Zoals uit 1 Kor. 9; 3 bleek, matigden sommige Korintiërs zich een oordeel over Paulus aan. Naar hun mening was hij ongeschikt, onbetrouwbaar en ongeestelijk.  Hij had niet voldaan aan de criteria die de Korintiërs hem stelden. Maar Paulus was daar niet van onder de indruk en liet er zich er niets aan gelegen liggen.Het enige wat er voor hem toe deed was het oordeel dat op de dag van de Heer, aan het eind der tijden, over hem uitgesproken zou worden door JHWH zelf. De dagen waarop hij door de mensen geoordeeld werd, dagen hier op aarde, interesseerden hem niets. Het lijkt nogal opschepperig van de apostel, maar dat was het niet. Hij bedoelde met zijn woorden dat hij zijn eigen geweten ook overgaf aan God. Elke beoordeling of veroordeling zou in geen enkele verhouding staan tot het oordeel van God. 

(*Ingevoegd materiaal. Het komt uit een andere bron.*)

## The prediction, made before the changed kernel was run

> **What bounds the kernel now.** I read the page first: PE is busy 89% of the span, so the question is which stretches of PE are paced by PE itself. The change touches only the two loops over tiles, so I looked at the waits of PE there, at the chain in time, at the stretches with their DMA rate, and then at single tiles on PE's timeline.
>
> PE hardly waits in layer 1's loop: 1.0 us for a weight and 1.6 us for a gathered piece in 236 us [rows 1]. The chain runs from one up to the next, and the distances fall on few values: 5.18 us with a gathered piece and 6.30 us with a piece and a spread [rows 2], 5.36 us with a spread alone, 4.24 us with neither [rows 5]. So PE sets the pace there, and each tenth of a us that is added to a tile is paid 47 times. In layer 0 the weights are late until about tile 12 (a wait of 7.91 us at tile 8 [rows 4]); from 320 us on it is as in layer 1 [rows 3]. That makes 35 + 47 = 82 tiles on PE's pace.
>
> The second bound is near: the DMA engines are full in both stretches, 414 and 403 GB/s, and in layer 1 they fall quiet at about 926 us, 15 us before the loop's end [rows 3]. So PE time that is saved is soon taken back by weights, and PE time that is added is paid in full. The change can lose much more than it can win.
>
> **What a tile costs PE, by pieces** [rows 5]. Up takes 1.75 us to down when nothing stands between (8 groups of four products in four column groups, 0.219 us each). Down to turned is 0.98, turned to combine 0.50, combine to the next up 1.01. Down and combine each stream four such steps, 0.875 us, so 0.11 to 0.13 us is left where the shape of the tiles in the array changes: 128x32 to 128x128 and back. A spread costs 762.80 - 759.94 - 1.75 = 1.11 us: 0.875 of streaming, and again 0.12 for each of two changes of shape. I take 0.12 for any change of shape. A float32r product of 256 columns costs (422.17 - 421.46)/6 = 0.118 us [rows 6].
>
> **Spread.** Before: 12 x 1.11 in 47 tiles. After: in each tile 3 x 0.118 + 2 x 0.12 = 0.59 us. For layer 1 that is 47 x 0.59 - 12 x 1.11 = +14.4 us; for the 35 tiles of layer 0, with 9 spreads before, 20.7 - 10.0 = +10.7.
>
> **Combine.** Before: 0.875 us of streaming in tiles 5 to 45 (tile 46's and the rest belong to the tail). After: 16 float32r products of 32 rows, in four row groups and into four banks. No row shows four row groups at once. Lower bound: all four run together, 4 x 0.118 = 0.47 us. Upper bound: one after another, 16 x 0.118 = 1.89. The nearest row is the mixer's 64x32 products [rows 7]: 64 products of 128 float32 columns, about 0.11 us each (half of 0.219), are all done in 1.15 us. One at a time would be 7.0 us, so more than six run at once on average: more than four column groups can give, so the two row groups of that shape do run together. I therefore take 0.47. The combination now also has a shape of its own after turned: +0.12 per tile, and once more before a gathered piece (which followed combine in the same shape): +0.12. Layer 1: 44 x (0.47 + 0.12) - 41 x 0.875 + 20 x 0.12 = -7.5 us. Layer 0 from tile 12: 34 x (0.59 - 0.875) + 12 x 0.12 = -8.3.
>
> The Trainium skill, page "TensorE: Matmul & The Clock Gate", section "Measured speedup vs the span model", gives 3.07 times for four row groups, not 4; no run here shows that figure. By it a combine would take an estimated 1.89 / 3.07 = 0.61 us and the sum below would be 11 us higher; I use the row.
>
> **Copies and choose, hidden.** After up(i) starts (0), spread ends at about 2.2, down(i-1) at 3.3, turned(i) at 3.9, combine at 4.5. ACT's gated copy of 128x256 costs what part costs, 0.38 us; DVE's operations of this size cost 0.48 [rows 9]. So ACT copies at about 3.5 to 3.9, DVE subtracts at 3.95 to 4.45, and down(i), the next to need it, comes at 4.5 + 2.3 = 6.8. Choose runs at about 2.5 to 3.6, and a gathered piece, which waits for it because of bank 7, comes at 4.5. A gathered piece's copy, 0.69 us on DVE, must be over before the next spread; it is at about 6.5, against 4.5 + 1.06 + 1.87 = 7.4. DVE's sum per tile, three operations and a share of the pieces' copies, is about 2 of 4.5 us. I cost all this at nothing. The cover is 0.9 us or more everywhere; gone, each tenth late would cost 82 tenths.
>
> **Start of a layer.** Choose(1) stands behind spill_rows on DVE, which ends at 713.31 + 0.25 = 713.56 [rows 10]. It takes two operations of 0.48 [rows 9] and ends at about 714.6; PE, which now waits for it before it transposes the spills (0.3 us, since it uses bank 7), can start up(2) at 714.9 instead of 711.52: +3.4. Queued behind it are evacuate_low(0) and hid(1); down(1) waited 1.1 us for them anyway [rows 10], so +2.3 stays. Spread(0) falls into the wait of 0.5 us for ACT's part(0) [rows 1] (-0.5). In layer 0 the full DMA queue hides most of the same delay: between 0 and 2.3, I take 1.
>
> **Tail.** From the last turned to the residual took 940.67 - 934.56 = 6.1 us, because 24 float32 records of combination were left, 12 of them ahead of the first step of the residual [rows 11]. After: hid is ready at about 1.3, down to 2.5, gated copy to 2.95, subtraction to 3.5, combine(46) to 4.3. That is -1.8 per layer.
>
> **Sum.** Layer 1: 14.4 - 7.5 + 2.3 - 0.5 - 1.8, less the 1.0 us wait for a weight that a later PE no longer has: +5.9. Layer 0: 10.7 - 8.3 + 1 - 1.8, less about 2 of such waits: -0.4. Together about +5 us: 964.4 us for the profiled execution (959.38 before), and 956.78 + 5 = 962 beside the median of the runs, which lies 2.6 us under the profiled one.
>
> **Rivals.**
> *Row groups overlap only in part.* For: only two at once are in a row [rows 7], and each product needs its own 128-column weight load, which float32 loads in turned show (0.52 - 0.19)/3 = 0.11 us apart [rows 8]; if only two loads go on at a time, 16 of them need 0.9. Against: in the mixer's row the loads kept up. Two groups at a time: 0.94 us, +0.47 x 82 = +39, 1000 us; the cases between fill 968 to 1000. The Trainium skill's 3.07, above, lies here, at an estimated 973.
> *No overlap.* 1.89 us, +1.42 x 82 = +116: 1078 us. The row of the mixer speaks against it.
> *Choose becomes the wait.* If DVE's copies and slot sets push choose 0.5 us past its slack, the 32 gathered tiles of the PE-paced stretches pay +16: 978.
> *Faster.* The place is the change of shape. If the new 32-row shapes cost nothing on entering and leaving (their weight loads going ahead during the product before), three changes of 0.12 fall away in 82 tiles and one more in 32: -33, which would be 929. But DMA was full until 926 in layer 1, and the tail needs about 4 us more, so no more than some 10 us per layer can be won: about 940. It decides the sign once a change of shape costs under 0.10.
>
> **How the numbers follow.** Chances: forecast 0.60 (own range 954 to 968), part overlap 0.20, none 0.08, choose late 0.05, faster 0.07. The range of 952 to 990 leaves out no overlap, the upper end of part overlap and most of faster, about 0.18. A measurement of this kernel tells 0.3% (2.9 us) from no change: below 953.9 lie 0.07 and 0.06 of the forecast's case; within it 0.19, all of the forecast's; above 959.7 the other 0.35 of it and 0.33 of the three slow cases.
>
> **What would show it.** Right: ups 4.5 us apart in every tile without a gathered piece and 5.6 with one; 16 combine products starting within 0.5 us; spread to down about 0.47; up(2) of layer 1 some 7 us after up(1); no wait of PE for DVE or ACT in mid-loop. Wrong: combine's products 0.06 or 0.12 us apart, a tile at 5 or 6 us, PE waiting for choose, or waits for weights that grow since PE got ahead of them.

Paulus werd op elke plaats waar hij kwam vol argwaan bekeken, bekritiseerd en beoordeeld. Dat was al zo vanaf de dag dat hij door Jezus stilgezet was op de weg naar Damascus. Hoewel hij een radicale bekering had gekend, was niet iedereen daarin meegegaan. Maar Paulus wist dat hij sinds zijn bekering totaal onschuldig was aan elk denkbaar kwaad, en daarom beriep hij zich op God. Je moet je hierbij voor ogen houden dat het Paulus niet ging om het betuigen van zondeloosheid in het algemeen, maar het ging hem om de besturing van de zaken binnen het grote huishouden van Gods koninkrijk. Hij wist dat hij zich daarin volkomen betrouwbaar opgesteld had, en hij gaf zich volkomen gerust over aan het oordeel van Zijn Hemelse Opdrachtgever. 

Door een gebiedende wijs te gebruiken ‘ oordeel niet ‘ een vorm met een duratief aspect, beklemtoonde Paulus dat het helemaal klaar moest zijn met al dat geoordeel over zijn persoon. Hij beriep zich op het feit dat niemand verder kon kijken dan zijn buitenkant. ( Joh. 7: 24 ) Als Jezus terug zou komen op de wolken van de hemel, dan zou Hij een goed en rechtvaardig oordeel vormen. Hij zou de verborgen dingen van het hart openbaar maken en de raadslagen van alle mensenharten. 

Als je daarover nadenkt word je blij of bezorgd. Als je van jezelf weet dat je je wilt onderwerpen aan de toets van Gods heilige wetten en Hem gehoorzaam wilt zijn, dan heb je niets te vrezen. God Zelf zal je hier op aarde leiden. Daarom is het zo belangrijk dat je je aan God verbind en aan Zijn Woord. Christus heeft ons vrijgemaakt van zonde en dood door Zijn overwinning aan het kruis. Die vrijheid daarin mogen we gaan staan. Onze dagelijkse overwinning is mogelijk door Jezus Christus, door het overgeven van onze gedachten aan Hem, en aan Hem alleen. De Heilige Geest zal ons in alle waarheid leiden, ons altijd troosten en eeuwig bij ons blijven tot we onze eeuwige overwinning mogen ontvangen. 

Paulus ging een zo op het oog eenzame weg. Hij was niet getrouwd en had geen kinderen. Toch was er bijna niemand in de Bijbel die zoveel geloof, zoveel geestkracht en daadkracht bezat. Dat kwam niet van Paulus zelf vandaan. Het was hem gegeven door de Heere God aan wie hij zich met lot en leven toevertrouwde.   

Wat een gelukkige man! Wie zou zo niet in het leven willen staan? Paulus gaf niets om menseneer, hij leefde Geestgedreven en Geestdriftig voor God alleen. Nu heeft hij allang de grootste eer ontvangen, en juicht hij verheugd en van alle zorg ontslagen voor de God die hij hier op aarde met alle vezels van zijn bestaan heeft liefgehad. 

Paulus was een briljant denker. Hij deed niet onder voor een filosoof of wijsgeer. Hij stoelde zijn gedachten echter op een totaal ander fundament: Op Jezus Christus. We kunnen de Heere erg dankbaar zijn dat hij mensen als Paulus gaf, zodat we uitgedaagd worden om na te denken over moeilijke vraagstukken en diepe gedachten. Hem zij daarvoor alle dank en eer!